Unabomber

Unabomber News History

Copyright 1995 The Baltimore Sun Company

The Baltimore Sun

May 17, 1995, Wednesday, FINAL EDITION

SECTION: LOCAL (NEWS), Pg. 4B

LENGTH: 437 words

HEADLINE: Detective looks before he opens

BYLINE: Dan Thanh Dang, Sun Staff Writer

BODY:

At 9 a.m. yesterday, Baltimore County Detective James H. Geibel was picking up a bag of illegal fireworks at a Woodlawn home. By noon, he was hauling several large boxes of black gunpowder and shotgun shells out of the Towson Precinct.

In between, Detective Geibel was sweating profusely in an 85-pound bomb suit while delicately analyzing a suspicious briefcase in a sixth-floor staircase of a Catonsville abortion clinic. An X-ray of the briefcase showed a fishy maze of integrated circuits.

After a huge police response -- including road blocks, 39 police cars and four police dogs -- the briefcase was deemed safe. A careful check, lasting almost three hours, showed that the circuits were nothing more than a calculator.

"There's an old saying that goes, 'There are old bomb technicians and there are bold bomb technicians, but there are no old, bold bomb technicians,' " said Detective Geibel, a 23-year police veteran who joined the county's police bomb squad in 1988.

"You can never be too careful."

A couple of days into the county's explosives turn-in program, things are hopping for Detective Geibel and Detective Jim E. Noel, his partner in the two-man squad. Besides retrieving dangerous devices, they also must respond to calls on incidents such as the one yesterday at Hillcrest Abortion Clinic.

The turn-in program -- which offers county residents a safe, no-questions-asked disposal of explosives -- began in 1974. Since then, officers have retrieved thousands of hazardous devices and material, including homemade explosives, cannonballs, gunpowder and signal flares.

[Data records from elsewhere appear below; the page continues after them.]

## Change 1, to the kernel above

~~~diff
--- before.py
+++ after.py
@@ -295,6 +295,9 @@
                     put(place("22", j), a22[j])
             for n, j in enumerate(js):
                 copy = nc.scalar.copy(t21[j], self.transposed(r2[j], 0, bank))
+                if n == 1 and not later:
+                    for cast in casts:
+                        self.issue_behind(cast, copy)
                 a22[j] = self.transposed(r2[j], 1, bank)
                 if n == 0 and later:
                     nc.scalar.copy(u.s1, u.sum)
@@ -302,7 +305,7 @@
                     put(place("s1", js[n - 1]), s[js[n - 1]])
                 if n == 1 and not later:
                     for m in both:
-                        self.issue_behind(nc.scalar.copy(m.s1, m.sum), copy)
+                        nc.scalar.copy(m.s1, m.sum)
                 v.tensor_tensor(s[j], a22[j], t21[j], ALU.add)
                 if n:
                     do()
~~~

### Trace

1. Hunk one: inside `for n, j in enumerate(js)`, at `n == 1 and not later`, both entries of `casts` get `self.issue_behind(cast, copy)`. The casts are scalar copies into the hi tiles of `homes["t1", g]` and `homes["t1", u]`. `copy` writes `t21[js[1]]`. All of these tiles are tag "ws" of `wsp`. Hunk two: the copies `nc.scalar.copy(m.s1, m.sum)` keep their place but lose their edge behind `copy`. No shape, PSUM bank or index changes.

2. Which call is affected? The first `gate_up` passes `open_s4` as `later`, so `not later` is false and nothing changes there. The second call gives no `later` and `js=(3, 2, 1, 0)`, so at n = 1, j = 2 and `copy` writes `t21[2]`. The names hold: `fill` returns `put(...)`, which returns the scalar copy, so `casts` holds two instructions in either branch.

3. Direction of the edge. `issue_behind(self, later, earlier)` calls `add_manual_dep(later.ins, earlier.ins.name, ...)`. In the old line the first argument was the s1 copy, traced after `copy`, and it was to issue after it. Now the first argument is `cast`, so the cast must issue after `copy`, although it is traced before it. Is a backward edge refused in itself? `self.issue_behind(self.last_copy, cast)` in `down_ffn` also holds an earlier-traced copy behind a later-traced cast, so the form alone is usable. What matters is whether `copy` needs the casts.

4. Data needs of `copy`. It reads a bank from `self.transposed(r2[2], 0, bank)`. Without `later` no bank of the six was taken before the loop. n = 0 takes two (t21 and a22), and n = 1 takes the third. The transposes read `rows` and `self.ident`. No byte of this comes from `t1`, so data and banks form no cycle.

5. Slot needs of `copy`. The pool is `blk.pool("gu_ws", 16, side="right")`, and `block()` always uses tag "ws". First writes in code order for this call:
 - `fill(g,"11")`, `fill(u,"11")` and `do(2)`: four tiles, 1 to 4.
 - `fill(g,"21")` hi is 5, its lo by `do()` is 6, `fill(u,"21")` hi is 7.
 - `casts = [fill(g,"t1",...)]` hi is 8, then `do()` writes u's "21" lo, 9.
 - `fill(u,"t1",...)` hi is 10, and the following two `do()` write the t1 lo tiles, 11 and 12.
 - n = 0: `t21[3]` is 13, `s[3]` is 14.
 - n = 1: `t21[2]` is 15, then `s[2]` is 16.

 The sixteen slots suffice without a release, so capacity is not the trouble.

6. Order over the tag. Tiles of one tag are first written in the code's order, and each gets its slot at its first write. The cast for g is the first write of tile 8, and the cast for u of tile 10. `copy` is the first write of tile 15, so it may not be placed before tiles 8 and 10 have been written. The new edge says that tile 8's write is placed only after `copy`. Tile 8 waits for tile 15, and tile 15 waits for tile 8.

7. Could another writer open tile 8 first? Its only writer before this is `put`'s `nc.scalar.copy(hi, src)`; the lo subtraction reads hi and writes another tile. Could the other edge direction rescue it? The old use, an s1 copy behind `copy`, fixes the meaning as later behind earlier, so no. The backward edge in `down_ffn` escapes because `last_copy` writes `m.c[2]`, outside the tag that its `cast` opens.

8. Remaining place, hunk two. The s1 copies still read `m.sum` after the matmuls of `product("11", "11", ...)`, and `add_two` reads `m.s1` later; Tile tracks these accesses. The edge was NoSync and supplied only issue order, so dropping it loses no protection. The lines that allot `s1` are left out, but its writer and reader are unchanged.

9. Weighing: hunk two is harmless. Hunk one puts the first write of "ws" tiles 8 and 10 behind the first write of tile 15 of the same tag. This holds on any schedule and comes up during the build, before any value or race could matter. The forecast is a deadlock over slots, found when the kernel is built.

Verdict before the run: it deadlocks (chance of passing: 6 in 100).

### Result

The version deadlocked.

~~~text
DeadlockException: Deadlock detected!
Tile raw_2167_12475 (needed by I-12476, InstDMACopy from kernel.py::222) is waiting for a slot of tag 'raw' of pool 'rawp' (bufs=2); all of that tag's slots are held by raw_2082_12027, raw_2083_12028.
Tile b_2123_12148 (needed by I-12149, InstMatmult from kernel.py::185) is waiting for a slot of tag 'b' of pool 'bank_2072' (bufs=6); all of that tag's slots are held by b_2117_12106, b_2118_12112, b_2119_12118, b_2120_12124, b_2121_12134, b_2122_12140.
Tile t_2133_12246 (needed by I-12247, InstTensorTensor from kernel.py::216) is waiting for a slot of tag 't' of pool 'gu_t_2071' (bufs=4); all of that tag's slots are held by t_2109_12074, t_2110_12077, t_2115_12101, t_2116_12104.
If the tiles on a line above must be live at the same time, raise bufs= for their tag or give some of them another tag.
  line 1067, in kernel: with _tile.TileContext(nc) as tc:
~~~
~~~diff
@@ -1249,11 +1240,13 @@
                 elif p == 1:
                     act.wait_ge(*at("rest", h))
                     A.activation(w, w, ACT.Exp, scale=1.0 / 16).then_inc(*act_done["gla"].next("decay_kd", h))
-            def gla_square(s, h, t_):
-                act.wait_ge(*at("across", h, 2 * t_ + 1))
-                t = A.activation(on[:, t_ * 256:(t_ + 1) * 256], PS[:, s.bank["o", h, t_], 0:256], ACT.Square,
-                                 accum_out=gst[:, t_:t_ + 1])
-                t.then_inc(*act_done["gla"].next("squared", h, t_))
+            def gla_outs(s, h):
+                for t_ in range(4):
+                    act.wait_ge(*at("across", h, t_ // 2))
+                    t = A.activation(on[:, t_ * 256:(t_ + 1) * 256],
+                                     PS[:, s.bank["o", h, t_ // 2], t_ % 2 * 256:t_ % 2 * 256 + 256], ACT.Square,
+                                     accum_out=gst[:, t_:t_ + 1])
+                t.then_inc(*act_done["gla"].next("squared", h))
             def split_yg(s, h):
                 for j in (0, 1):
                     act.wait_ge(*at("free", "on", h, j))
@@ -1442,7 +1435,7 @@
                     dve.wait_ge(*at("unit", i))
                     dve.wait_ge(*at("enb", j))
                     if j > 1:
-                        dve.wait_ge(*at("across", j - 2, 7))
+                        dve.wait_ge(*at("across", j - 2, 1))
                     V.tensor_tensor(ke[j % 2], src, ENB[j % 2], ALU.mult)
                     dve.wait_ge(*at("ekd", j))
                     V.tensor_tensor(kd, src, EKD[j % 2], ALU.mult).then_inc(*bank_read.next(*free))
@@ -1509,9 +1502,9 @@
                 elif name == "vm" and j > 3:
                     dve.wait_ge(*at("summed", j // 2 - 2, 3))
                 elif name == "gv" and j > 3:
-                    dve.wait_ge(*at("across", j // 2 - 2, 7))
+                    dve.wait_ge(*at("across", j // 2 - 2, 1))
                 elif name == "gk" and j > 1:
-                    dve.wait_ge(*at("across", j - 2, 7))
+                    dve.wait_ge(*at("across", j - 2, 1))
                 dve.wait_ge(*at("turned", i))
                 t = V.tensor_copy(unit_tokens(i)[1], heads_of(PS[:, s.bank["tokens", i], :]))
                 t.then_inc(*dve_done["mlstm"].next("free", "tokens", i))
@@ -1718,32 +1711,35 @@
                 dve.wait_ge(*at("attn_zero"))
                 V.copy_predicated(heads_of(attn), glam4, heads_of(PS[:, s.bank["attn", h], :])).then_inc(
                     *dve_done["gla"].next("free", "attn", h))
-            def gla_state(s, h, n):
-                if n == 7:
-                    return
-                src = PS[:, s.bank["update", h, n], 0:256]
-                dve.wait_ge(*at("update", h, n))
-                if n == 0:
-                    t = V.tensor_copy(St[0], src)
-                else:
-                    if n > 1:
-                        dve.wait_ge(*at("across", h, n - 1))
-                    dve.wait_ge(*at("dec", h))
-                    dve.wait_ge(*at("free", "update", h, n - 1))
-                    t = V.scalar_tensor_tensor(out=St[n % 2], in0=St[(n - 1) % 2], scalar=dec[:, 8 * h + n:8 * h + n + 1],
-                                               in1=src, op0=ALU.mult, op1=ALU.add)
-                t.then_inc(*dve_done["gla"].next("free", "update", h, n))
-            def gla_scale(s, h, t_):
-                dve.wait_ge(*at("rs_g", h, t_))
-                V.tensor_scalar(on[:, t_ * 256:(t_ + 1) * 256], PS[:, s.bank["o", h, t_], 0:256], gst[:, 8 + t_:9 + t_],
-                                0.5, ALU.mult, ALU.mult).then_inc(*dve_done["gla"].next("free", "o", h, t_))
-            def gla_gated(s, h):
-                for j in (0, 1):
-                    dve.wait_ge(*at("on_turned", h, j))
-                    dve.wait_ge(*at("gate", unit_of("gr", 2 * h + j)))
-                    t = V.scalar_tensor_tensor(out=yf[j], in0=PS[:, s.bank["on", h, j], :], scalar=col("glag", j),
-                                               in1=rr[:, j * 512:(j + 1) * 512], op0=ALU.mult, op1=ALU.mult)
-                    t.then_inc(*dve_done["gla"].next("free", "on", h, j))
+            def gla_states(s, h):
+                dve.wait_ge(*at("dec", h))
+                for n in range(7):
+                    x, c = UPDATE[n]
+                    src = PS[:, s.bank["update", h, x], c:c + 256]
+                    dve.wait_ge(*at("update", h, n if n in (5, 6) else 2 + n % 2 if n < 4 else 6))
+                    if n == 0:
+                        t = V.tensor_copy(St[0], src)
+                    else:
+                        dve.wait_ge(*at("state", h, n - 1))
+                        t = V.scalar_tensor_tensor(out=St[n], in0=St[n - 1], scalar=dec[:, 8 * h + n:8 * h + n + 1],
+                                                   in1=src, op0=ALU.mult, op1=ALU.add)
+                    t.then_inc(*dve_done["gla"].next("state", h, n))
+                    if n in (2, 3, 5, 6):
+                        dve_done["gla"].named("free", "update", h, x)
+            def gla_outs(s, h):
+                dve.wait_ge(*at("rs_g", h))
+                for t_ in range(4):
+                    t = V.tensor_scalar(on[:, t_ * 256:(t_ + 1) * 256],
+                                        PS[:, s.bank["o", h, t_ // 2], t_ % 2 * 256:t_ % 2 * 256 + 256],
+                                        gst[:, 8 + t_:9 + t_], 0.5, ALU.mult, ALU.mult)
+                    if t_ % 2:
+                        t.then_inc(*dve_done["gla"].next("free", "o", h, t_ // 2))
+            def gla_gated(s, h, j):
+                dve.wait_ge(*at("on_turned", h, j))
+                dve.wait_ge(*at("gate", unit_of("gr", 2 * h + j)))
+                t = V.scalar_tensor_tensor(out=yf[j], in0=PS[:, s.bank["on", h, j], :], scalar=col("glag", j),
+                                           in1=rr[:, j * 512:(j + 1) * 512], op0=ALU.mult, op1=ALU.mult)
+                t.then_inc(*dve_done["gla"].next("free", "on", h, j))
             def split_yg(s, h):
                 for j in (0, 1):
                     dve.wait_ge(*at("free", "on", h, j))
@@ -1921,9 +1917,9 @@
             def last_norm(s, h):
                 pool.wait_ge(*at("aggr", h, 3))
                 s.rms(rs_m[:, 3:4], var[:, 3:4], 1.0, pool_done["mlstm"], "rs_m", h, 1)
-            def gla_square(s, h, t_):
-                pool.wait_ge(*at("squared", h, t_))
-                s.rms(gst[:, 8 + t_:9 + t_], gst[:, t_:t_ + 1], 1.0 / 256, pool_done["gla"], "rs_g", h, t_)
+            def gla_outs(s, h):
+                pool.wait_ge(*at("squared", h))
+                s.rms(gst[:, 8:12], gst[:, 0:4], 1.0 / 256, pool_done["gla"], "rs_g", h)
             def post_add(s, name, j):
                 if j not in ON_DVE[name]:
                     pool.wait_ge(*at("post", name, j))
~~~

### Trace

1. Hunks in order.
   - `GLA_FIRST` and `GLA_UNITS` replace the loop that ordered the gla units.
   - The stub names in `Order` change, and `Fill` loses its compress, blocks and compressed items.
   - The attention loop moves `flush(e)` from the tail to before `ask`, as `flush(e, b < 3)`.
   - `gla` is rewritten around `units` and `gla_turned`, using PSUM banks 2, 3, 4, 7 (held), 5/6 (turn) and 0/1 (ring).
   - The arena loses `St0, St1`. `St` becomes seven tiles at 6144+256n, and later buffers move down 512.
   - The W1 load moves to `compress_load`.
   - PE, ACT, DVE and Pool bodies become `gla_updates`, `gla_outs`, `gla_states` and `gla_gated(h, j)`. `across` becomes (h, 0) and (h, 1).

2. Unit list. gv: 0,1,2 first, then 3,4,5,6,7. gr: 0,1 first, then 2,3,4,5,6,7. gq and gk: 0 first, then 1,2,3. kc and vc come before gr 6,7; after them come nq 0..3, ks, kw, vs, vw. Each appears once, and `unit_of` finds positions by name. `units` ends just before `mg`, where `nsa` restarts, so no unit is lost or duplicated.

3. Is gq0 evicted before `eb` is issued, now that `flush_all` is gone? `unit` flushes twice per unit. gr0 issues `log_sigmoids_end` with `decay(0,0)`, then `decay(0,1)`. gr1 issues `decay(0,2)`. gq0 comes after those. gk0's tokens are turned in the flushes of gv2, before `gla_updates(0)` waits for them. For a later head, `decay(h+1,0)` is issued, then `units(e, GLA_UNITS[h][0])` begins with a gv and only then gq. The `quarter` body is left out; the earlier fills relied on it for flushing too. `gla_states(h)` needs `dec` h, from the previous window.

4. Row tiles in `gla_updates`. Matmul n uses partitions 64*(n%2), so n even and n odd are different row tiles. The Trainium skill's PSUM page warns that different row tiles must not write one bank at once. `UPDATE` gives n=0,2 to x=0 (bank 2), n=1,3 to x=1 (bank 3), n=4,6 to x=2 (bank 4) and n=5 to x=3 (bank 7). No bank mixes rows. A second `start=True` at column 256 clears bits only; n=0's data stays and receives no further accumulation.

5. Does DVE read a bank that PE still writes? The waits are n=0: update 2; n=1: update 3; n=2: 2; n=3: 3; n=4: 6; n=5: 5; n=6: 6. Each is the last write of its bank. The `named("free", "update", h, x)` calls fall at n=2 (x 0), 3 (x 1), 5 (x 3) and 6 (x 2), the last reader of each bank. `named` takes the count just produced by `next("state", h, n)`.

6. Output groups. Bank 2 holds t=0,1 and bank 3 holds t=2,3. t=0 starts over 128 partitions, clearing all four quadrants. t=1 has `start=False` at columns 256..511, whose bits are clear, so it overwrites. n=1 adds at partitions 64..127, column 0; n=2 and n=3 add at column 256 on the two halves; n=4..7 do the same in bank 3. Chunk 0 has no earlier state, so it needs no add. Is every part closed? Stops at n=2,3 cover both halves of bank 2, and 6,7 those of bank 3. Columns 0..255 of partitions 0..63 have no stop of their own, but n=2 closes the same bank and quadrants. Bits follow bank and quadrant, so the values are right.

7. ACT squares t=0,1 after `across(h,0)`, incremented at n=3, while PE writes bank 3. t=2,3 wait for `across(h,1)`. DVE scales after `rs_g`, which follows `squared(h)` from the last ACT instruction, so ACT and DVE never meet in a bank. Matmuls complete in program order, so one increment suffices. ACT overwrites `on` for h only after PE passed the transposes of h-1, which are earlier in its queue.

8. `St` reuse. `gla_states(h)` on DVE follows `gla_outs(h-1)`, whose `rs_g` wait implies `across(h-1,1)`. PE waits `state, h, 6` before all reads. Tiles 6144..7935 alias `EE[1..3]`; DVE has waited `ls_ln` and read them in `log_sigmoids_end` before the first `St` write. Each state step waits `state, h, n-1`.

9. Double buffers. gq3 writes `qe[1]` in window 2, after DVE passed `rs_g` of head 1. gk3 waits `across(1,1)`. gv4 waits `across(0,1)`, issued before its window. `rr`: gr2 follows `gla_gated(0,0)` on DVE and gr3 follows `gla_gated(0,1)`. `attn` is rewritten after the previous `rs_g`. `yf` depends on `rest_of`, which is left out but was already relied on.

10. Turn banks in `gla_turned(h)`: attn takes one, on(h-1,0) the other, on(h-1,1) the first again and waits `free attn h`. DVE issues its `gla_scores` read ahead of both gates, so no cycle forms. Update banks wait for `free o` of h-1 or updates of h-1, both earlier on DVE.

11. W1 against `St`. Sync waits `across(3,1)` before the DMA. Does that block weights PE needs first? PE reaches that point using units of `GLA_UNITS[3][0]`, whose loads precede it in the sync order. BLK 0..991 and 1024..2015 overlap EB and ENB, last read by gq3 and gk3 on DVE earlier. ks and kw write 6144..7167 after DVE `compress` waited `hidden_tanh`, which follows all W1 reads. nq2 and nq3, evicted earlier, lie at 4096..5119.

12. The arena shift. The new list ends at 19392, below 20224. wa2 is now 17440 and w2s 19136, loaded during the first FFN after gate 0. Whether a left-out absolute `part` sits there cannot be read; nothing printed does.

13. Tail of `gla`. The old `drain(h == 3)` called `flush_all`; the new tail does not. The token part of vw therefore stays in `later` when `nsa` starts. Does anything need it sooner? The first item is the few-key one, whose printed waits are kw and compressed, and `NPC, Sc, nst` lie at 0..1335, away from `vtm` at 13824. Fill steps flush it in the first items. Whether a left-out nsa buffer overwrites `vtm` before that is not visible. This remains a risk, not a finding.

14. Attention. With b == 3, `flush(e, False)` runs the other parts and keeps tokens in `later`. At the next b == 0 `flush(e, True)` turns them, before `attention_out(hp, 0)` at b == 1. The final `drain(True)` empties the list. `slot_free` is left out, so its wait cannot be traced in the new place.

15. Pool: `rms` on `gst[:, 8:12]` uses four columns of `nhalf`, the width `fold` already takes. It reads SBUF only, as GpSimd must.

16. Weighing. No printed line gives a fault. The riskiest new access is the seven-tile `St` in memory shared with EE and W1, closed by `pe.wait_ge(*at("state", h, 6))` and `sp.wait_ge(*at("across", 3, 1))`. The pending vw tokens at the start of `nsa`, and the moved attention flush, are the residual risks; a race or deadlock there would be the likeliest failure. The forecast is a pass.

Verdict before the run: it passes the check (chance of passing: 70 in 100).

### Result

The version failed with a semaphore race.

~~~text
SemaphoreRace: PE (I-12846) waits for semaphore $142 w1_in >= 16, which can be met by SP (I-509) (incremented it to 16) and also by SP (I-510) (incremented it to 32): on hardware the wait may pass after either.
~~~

Callers who report explosives through the 911 emergency number don't have to give their names and will not face criminal charges.

Today, amid such high-profile cases as the Unabomber and the recent bombing of the federal building in Oklahoma City, major cities across the nation require the full-time service of specially trained and equipped bomb squads.

Places such as Baltimore County, which started its unit in 1973, also are finding bomb units indispensable. The federal Bureau of Alcohol, Tobacco and Firearms said 423 explosives incidents have been reported in Maryland since 1989.

Baltimore County bomb technicians responded to more than 300 calls last year, including false alarms and routine incidents. Figures weren't available on the number of calls involving actual explosives.

Baltimore City and Prince George's and Montgomery counties are the only other Maryland localities with full-time bomb squads. Emergencies in the rest of the state are handled by the State Fire Marshal's bomb squad.